81. Expressément fondée sur le caractère abusif et frauduleux du recours à la procédure arbitrale, elle n’entre pas dans les pouvoir de la cour saisie sur le fondement de l’article 1520 du code de procédure civile, l’article 1518 limitant ce pouvoir à l’examen de la demande d’annulation de la sentence.
82. Elle sera donc rejetée.
E. Sur les frais et dépens
83. L’Etat du Cameroun, qui succombe en ses prétentions, sera condamné aux dépens de la présente procédure, la demande qu’il forme au titre de l’article 700 du code de procédure civile étant rejetée.

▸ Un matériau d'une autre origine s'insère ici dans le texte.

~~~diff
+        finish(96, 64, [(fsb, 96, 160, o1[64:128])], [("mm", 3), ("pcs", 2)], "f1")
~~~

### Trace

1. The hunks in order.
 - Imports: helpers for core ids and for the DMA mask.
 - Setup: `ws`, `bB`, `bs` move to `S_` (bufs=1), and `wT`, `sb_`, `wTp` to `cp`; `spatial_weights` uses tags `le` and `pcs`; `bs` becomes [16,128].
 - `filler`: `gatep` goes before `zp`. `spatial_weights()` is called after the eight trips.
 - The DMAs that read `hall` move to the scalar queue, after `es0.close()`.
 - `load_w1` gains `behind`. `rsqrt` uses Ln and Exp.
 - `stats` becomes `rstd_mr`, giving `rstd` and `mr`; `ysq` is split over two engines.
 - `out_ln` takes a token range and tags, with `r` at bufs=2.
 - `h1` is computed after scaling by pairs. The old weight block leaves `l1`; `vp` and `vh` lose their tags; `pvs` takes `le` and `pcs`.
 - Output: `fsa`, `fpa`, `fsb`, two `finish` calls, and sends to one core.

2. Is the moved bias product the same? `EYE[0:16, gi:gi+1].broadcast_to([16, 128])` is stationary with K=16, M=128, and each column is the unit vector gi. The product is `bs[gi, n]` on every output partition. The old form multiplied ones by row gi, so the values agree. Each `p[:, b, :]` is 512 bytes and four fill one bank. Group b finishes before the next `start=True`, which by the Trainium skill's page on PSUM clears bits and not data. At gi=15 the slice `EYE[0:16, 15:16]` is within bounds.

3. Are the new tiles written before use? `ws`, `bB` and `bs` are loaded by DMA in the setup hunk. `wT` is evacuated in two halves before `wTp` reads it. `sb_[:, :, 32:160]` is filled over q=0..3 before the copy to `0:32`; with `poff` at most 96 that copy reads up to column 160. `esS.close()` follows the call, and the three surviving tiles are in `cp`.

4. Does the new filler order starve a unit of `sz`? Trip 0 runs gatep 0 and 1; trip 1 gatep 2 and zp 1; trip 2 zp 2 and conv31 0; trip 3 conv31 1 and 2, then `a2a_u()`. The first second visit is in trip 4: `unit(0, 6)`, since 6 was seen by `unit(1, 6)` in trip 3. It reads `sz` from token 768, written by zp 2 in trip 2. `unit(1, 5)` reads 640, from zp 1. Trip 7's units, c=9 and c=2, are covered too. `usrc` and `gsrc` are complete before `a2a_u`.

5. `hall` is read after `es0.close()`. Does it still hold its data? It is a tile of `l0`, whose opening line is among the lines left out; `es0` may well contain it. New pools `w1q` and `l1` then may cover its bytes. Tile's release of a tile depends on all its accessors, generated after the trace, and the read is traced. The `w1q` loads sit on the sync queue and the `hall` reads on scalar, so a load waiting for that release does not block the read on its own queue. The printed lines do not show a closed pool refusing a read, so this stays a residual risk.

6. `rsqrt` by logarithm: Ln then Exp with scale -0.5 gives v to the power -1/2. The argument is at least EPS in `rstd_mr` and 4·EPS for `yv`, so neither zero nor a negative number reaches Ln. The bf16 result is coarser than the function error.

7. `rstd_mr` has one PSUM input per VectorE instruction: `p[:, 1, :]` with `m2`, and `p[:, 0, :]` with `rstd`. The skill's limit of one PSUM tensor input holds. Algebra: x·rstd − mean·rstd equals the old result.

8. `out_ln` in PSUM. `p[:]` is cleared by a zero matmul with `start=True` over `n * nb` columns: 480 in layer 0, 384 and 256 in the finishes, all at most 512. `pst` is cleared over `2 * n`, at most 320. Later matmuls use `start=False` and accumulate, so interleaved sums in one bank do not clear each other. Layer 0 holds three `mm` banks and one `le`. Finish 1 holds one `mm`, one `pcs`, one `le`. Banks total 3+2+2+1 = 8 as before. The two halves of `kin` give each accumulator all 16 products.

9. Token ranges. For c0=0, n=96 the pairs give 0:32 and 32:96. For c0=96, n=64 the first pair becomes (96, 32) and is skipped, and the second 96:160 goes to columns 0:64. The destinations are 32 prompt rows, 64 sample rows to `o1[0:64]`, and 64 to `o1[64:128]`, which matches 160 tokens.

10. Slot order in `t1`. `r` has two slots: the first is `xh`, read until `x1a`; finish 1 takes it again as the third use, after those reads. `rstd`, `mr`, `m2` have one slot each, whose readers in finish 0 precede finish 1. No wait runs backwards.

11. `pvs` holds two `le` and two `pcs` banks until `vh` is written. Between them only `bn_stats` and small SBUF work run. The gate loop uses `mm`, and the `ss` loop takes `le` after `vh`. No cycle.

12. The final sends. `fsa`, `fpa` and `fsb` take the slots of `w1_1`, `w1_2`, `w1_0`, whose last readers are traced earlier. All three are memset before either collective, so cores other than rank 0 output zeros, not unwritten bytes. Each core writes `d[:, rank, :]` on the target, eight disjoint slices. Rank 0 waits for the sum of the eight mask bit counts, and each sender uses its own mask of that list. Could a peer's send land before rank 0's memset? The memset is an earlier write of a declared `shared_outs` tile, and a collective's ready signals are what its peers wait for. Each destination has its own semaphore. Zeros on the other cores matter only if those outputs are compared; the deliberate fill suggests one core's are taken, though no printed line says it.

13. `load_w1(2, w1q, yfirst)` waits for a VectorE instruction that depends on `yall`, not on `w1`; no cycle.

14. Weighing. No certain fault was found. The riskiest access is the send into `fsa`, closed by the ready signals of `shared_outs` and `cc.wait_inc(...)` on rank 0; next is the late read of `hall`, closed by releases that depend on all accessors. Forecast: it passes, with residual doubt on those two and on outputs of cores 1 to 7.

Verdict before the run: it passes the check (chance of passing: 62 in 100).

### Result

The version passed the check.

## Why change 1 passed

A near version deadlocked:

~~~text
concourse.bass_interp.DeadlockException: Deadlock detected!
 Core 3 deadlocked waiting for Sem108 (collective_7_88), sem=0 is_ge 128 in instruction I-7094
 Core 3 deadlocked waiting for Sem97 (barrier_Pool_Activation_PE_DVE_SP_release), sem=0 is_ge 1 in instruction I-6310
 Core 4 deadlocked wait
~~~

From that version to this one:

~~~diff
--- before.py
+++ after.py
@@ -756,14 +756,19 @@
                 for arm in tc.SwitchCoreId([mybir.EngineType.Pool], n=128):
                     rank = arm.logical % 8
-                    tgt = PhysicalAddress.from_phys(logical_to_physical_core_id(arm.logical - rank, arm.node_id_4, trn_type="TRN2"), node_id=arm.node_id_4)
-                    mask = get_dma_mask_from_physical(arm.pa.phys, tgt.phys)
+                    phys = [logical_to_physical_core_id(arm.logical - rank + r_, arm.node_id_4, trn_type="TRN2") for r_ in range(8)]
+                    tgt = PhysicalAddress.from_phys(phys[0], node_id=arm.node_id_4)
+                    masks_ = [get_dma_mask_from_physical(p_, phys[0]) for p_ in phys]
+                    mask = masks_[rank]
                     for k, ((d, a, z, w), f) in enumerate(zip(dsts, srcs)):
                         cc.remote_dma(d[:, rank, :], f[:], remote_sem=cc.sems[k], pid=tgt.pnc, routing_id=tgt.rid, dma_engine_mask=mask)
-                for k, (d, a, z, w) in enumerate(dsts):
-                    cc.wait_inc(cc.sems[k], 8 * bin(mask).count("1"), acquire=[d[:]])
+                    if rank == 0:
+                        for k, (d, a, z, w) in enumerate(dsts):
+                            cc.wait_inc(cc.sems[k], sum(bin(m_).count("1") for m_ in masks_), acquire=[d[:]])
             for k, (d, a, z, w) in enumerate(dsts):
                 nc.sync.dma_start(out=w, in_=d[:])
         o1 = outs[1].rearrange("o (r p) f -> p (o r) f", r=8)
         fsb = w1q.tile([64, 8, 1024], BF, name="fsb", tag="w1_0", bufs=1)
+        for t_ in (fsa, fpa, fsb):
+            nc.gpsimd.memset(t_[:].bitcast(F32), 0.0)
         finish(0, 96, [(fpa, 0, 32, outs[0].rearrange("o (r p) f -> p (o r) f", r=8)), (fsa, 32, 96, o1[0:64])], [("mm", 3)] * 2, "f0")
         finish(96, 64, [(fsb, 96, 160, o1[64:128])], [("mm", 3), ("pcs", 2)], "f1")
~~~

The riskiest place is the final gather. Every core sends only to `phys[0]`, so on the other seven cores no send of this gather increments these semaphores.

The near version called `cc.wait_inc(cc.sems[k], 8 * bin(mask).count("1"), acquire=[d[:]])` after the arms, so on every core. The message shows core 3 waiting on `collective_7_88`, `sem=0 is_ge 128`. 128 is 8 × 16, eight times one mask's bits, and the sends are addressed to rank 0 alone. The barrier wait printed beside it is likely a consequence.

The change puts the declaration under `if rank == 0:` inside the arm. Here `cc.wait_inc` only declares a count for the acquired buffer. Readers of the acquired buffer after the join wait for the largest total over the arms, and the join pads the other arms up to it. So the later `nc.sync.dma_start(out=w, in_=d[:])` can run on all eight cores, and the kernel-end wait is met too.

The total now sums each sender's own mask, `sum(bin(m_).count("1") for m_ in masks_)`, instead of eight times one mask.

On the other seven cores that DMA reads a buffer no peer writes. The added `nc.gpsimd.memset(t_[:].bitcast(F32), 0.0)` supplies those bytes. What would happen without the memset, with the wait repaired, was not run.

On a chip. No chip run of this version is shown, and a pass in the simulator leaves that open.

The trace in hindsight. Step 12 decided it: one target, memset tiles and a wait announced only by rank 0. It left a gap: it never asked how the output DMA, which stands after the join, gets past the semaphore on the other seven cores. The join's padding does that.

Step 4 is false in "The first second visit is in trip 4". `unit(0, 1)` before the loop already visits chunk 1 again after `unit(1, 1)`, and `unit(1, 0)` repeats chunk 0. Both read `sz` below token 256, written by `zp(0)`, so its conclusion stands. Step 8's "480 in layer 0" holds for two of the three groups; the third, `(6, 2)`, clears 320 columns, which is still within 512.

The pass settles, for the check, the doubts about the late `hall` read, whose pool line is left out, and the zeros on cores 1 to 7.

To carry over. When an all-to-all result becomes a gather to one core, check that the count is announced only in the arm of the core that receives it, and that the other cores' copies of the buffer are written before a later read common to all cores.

84. Il sera en outre condamné à payer aux sociétés défenderesses la somme totale de 50 000 euros en application du même article, la cour relevant que, contrairement à ce que soutiennent ces sociétés, les dispositions de cet article n’ont pas vocation à sanctionner le caractère abusif de la procédure engagée devant la cour mais compenser les frais irrépétibles engagés pour les besoins de la procédure.
IV/ DISPOSITIF
Par ces motifs, la cour :
1) Rejette le recours en annulation formé par l’Etat du Cameroun contre la sentence finale rendue le 20 mai 2021, sous l’égide Cour internationale d’arbitrage de la Chambre de commerce internationale dans l’affaire n° 23818/DDA/AZO ;
2) Déclare irrecevable la demande de condamnation pour procédure abusive formée par l’Etat du Cameroun ;
3) Rejette toutes les autres demandes formées par l’Etat du Cameroun ;
4) Condamne l’Etat du Cameroun à payer aux sociétés aux sociétés Sogea Satom SAS et Soletanche Bachy International SAS la somme totale de cinquante mille euros (50 000 €) au titre de l’article 700 du code de procédure civile ;
5) Condamne l’Etat du Cameroun aux dépens.